Griffe de Tigre fut complètement pris au dépourvu quand l’animal lui tomba dessus, toutes griffes dehors, en rugissant avec furie. Ils roulèrent ensemble sur l’herbe jusqu’au couvert des arbres. Cœur de Feu puisa de la force dans les parfums familiers de la forêt – son territoire, à présent, et non celui du traître – et ils luttèrent comme des enragés. Sur leur passage, les broussailles étaient aplaties et de grands trous creusés dans le sol par leurs griffes.
Dès son premier bond, il s’était fermement agrippé à son adversaire, dont il aurait pu compter les côtes tellement il avait maigri. Mais le vétéran n’avait pas perdu ses muscles malgré son exil. Il se ramassa sur lui-même, bondit et se contorsionna. Cœur de Feu fut décroché du dos de son opposant et atterrit lourdement sur le flanc. Le souffle coupé, il lutta pour se relever le plus vite possible – trop tard, son vieil ennemi lui sauta dessus et le plaqua par terre avec des griffes qui le percèrent jusqu’à l’os.
Il hurla de douleur, mais le grand félin le maintint au sol. Une odeur vint lui chatouiller les narines quand l’animal tendit le cou pour lui murmurer dans l’oreille :
« Tu m’écoutes bien, chat domestique ? Je vais vous tuer un par un, toi et tous tes guerriers. »
Même dans le tourbillon de la bataille, ces paroles firent frissonner Cœur de Feu. Il savait que son rival était sincère. Il se rendit soudain compte que de nouveaux bruits et de nouvelles odeurs l’entouraient – des félins inconnus ! Ils étaient encerclés. Mais par qui ? Dérouté par la puanteur du Chemin du Tonnerre, du sang de Poitrail Blanc, et de sa propre peur, il se demanda s’il s’agissait du reste des chats errants réunis par Plume Brisée, qui avaient aidé Griffe de Tigre à attaquer le camp peu de temps auparavant. Poitrail Blanc avait-il décidé de se joindre à cette bande de bannis plutôt que de retourner à sa tribu en proie à une épidémie mortelle ?

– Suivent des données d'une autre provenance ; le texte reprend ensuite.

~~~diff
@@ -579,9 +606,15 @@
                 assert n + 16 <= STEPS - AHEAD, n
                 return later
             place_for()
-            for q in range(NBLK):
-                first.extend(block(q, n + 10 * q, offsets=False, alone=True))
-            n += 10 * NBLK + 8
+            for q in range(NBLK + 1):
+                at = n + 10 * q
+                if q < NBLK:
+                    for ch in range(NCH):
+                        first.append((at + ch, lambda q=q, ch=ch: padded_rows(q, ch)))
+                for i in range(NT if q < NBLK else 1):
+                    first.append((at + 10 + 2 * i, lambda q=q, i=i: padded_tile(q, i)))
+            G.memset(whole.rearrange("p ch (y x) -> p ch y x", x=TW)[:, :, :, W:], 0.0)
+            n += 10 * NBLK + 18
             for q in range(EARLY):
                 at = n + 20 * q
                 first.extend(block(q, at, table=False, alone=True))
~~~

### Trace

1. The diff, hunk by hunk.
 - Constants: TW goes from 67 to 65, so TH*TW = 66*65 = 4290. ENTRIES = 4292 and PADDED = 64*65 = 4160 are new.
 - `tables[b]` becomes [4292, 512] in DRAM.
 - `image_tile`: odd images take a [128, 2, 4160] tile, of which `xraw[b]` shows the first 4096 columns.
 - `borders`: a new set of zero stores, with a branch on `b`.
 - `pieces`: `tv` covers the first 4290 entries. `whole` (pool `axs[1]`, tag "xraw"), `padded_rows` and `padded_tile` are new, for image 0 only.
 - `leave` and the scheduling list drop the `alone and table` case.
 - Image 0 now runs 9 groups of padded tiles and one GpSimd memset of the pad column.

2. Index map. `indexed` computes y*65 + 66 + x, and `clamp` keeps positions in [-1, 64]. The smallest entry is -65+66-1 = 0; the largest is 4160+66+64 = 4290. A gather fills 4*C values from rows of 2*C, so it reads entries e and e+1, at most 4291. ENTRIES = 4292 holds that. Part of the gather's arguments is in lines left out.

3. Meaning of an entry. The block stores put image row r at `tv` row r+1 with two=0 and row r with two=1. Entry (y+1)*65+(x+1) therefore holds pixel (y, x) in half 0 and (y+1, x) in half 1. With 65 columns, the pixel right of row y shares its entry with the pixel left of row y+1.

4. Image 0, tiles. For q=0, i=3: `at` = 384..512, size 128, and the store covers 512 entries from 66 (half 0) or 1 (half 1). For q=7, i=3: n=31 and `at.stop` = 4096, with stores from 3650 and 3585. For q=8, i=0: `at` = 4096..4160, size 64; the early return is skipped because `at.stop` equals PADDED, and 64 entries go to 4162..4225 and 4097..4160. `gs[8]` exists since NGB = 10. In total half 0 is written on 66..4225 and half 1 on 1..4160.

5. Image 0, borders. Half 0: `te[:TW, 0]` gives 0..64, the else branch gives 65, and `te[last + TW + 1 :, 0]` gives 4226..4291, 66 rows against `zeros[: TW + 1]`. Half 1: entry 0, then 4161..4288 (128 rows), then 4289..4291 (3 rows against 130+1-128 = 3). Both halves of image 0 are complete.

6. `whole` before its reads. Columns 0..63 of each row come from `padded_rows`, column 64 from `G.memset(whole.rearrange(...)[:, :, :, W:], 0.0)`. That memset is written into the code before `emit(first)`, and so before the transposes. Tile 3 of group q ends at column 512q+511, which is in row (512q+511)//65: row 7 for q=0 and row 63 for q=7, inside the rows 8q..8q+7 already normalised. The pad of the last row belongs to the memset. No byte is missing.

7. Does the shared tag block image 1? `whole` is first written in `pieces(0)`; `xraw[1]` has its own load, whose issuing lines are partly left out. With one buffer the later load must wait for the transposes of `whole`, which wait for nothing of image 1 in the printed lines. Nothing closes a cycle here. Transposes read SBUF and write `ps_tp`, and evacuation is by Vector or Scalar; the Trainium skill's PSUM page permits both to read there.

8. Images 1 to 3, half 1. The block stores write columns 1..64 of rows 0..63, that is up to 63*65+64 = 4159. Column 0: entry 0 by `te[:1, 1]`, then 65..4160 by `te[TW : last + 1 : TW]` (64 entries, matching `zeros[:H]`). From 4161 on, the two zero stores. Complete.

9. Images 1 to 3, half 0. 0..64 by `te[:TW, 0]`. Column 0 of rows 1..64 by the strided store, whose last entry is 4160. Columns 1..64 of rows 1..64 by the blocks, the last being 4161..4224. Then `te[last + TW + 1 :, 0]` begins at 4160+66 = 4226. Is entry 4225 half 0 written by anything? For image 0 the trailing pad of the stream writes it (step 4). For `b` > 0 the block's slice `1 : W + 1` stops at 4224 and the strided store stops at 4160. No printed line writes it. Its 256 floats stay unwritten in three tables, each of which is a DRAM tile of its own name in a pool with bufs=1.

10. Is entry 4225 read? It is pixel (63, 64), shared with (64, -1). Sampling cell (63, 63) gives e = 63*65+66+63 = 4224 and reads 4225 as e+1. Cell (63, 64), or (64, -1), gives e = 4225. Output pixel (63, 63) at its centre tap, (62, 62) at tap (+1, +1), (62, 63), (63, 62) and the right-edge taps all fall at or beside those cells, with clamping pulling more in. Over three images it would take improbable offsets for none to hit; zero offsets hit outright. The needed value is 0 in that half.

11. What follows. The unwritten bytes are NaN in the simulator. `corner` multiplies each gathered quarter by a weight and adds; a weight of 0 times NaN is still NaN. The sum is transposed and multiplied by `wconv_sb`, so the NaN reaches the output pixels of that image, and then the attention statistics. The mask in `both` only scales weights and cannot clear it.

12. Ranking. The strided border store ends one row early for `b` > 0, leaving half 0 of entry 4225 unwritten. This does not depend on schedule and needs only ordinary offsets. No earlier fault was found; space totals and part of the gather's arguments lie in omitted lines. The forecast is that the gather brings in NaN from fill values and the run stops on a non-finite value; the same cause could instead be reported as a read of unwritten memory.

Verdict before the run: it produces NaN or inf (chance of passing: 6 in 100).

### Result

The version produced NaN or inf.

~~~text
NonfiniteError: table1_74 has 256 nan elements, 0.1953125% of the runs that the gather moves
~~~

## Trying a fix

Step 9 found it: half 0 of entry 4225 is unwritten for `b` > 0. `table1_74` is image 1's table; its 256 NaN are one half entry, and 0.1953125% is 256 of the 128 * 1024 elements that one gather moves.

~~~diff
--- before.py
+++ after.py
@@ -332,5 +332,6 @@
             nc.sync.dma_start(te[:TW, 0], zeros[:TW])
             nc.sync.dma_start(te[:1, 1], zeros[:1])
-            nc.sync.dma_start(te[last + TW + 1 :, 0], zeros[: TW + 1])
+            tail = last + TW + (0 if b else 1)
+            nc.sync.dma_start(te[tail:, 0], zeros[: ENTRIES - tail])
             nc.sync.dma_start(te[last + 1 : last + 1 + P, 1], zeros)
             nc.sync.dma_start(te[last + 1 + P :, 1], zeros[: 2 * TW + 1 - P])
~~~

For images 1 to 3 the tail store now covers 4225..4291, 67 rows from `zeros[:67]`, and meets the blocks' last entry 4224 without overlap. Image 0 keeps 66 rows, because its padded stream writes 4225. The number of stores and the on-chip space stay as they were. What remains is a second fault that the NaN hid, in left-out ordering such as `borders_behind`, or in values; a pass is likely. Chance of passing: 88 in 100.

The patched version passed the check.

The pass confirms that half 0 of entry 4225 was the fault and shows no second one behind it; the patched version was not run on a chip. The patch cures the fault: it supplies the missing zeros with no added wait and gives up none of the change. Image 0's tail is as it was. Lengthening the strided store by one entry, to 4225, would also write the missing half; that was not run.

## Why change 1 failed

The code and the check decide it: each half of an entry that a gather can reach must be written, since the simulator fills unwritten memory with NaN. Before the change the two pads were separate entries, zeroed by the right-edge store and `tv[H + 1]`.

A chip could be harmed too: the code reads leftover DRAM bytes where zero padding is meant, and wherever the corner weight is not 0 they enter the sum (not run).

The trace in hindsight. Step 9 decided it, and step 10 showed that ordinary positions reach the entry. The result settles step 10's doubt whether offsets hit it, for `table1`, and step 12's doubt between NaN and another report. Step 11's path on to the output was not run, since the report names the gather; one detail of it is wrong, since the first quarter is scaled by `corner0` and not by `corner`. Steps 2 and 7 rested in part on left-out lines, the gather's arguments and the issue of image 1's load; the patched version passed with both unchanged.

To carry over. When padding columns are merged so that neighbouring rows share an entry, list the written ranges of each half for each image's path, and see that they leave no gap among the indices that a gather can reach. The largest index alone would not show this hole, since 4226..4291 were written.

Désespéré, Cœur de Feu prit appui sur ses pattes de derrière. Ses griffes cherchèrent le ventre de son assaillant, qui avait dû sous-estimer les progrès du chat roux car sa prise se desserra. Le jeune lieutenant parvint à se dégager à temps pour voir Poil de Souris et Tornade Blanche se ruer sur deux des matous qui l’entouraient. Il coula ensuite un regard vers Griffe de Tigre, qui s’était relevé d’un bond et se cabrait, les babines retroussées, les yeux luisants de haine. Cœur de Feu esquiva le plongeon de son agresseur, se jeta en avant et fit volte-face pour lui assener un bon coup de griffe sur le nez. Sur sa droite, il entendait les cris de Tornade Blanche et Poil de Souris, qui se battaient avec un courage digne des guerriers d’autrefois. Mais ils ne pouvaient pas lutter contre autant d’adversaires. En feintant une nouvelle fois le vétéran, le rouquin chercha comme un fou un moyen pour eux de s’échapper. Des griffes lui déchiquetèrent l’arrière-train – un des chats errants s’agrippait à lui en découvrant des crocs menaçants. Efflanqué et sale comme ses compagnons, il hurlait sa hargne.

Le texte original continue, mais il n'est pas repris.